In what is believed to be the first gig economy case to be fully decided on the merits, Grubhub has beaten back a labor lawsuit filed by one of its former drivers.
In a court opinion released Thursday by US Magistrate Judge Jacqueline Scott Corley, "the Court finds that Grubhub has satisfied its burden of showing that Mr. Lawson was properly classified as an independent contractor."
Both sides had agreed that Judge Corley, rather than a jury, would decide the case in her San Francisco federal courtroom. She heard closing arguments in late October 2017.
[...] Part of what may have doomed Lawson's own case was that, in Judge Corley's estimation, in addition to working for other gig economy companies while simultaneously working for Grubhub, he was fundamentally "not credible."
[...] Lawson, by his own admission, "gamed the app" by scheduling himself for a work shift (a "block" in company parlance) but received few, if any, actual delivery orders by putting his phone in airplane mode, among other tactics.
"Mr. Lawson's claimed ignorance of his dishonest conduct is not credible," Judge Corley wrote. "Mr. Lawson would remember if after he filed this lawsuit against Grubhub he cheated Grubhub. If he had not moved his smart phone to airplane mode, intentionally toggled available late, or deliberately engaged in other conduct to get paid for doing nothing he would have denied doing so at trial. But he did not."
[...] Michael LeRoy, a professor of labor law at the University of Illinois at Urbana-Champaign, told Ars that the case has "limited precedential value."

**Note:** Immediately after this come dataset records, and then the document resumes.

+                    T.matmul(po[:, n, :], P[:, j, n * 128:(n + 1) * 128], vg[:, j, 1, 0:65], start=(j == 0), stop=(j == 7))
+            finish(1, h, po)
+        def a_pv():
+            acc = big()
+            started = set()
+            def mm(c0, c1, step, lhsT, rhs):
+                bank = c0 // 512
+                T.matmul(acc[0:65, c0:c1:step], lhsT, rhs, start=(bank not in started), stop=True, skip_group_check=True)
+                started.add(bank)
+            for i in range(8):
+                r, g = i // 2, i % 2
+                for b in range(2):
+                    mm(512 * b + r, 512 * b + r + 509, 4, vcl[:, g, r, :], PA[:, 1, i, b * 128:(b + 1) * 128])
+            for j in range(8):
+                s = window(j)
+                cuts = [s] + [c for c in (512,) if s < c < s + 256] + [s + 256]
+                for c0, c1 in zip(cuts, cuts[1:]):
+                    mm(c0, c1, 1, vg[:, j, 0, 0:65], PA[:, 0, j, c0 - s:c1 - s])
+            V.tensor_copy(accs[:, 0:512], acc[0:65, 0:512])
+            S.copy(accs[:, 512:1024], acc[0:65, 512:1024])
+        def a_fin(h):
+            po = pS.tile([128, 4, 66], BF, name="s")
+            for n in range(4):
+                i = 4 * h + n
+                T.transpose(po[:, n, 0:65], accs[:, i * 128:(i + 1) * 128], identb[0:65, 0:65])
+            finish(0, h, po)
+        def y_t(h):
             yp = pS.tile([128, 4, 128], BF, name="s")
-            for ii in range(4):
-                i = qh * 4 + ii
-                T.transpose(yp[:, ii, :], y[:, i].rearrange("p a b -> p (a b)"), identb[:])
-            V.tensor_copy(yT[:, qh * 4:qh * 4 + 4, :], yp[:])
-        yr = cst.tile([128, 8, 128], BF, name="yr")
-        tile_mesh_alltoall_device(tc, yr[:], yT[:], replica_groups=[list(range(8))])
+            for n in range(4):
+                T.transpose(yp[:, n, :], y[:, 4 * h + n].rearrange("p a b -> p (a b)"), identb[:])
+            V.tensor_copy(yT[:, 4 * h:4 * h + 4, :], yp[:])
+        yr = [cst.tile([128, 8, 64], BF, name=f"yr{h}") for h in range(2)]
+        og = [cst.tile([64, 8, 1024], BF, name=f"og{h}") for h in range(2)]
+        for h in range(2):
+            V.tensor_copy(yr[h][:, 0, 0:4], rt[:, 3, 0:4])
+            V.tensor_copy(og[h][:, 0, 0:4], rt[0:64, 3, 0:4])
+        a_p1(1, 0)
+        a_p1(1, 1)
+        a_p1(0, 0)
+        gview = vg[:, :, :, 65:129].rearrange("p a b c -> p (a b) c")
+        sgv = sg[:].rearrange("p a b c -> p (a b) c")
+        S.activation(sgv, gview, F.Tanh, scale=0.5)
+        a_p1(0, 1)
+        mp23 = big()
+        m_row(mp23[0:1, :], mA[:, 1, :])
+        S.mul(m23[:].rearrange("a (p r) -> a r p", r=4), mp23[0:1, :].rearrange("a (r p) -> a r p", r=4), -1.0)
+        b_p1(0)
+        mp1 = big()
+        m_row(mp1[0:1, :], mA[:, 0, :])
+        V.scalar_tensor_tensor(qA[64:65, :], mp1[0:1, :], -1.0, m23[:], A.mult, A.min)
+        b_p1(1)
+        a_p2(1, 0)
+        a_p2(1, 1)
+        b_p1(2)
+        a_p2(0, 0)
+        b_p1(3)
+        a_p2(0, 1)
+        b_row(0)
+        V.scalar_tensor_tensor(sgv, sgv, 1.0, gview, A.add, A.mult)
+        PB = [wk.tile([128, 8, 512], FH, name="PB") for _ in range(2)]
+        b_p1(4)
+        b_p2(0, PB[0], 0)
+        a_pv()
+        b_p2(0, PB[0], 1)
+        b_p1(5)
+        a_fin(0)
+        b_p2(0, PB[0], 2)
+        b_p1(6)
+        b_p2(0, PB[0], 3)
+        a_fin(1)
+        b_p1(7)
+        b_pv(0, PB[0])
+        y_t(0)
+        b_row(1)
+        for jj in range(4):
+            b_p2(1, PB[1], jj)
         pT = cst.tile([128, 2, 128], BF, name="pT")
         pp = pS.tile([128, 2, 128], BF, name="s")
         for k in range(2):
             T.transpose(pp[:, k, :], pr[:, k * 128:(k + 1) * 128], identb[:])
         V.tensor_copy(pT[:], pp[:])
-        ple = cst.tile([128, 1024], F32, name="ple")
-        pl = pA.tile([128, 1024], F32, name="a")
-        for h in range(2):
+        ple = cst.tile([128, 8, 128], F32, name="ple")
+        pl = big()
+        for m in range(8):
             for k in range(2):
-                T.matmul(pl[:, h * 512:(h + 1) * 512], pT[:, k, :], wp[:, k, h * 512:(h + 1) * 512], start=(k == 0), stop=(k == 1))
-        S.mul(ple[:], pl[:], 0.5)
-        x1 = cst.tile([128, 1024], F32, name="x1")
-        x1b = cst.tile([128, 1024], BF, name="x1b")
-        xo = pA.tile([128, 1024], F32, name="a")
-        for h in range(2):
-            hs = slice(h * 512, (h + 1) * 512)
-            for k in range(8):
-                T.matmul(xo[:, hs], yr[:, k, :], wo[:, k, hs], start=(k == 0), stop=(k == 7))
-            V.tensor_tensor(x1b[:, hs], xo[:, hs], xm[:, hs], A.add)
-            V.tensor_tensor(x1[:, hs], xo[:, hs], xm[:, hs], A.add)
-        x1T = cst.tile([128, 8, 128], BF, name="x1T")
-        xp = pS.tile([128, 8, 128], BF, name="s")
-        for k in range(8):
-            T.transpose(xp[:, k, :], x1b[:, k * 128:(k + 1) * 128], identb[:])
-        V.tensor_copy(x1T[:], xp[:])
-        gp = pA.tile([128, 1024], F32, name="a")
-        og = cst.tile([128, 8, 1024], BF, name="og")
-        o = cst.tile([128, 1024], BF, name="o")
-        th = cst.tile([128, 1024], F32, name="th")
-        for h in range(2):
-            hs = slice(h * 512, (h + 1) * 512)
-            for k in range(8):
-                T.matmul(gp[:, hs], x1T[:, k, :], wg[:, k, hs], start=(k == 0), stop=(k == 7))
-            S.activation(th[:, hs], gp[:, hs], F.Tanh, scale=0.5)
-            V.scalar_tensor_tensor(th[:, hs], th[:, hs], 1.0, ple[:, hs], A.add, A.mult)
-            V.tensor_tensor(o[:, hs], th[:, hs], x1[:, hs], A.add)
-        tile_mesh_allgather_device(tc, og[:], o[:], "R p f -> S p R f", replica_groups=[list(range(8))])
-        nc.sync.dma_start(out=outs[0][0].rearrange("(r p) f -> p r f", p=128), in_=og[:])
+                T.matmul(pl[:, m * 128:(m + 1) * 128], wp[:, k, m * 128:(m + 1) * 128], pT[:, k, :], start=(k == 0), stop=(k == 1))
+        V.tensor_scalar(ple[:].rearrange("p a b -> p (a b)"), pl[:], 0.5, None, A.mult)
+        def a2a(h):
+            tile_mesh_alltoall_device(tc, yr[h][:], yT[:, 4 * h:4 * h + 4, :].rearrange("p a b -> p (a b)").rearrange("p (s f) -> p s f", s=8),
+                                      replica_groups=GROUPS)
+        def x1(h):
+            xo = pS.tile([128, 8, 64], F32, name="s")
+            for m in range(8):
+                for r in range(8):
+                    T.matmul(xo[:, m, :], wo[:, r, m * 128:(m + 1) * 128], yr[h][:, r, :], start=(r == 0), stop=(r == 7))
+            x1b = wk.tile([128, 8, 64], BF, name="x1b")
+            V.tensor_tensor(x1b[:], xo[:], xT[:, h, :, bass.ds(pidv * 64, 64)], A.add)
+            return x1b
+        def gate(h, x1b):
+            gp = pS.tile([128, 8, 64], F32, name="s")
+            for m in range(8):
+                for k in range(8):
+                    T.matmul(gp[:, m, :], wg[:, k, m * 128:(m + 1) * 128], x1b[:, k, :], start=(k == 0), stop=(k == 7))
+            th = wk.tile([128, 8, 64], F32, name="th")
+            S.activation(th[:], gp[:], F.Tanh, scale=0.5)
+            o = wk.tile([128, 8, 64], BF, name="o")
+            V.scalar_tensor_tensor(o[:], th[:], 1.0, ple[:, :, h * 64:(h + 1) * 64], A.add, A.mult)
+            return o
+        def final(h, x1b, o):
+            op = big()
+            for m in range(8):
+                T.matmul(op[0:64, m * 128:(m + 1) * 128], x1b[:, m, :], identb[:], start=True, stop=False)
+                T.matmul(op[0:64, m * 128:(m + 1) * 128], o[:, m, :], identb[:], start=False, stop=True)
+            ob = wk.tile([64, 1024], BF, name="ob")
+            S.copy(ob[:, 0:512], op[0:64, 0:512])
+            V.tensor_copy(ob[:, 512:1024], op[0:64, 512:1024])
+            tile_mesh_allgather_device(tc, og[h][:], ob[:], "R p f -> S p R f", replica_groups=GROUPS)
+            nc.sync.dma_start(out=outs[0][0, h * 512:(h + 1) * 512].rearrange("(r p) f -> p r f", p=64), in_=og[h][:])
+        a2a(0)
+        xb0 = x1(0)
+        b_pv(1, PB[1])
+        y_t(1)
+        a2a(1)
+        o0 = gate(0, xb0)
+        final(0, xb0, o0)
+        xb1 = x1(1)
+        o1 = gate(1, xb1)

"Going forward," he emailed, "lawyers who bring these types of lawsuits should have reservations about pushing too far or long with a plaintiff who can be shown to cheat and who gives sworn deposition or trial testimony that is not credible."
(Score: 2) by hemocyanin on Sunday February 11 2018, @07:18PM (3 children)
How is signing up for a block of time for gigs, and then being unavailable to receive the gigs, gaming the system? If he didn't get a gig, he didn't get paid or did they pay a flat rate for being available? This is not explained her in the TFA.
(Score: 4, Informative) by Whoever on Sunday February 11 2018, @07:29PM (2 children)
Had he been classified as an employee, he would have been paid for those shifts (blocks) that he had scheduled himself for.
(Score: 2, Insightful) by frojack on Sunday February 11 2018, @11:47PM (1 child)
Not if he was unavailable to work.
Even salaried people can't sneak out and sleep in the store room and expect no consequences when found out.
No, you are mistaken. I've always had this sig.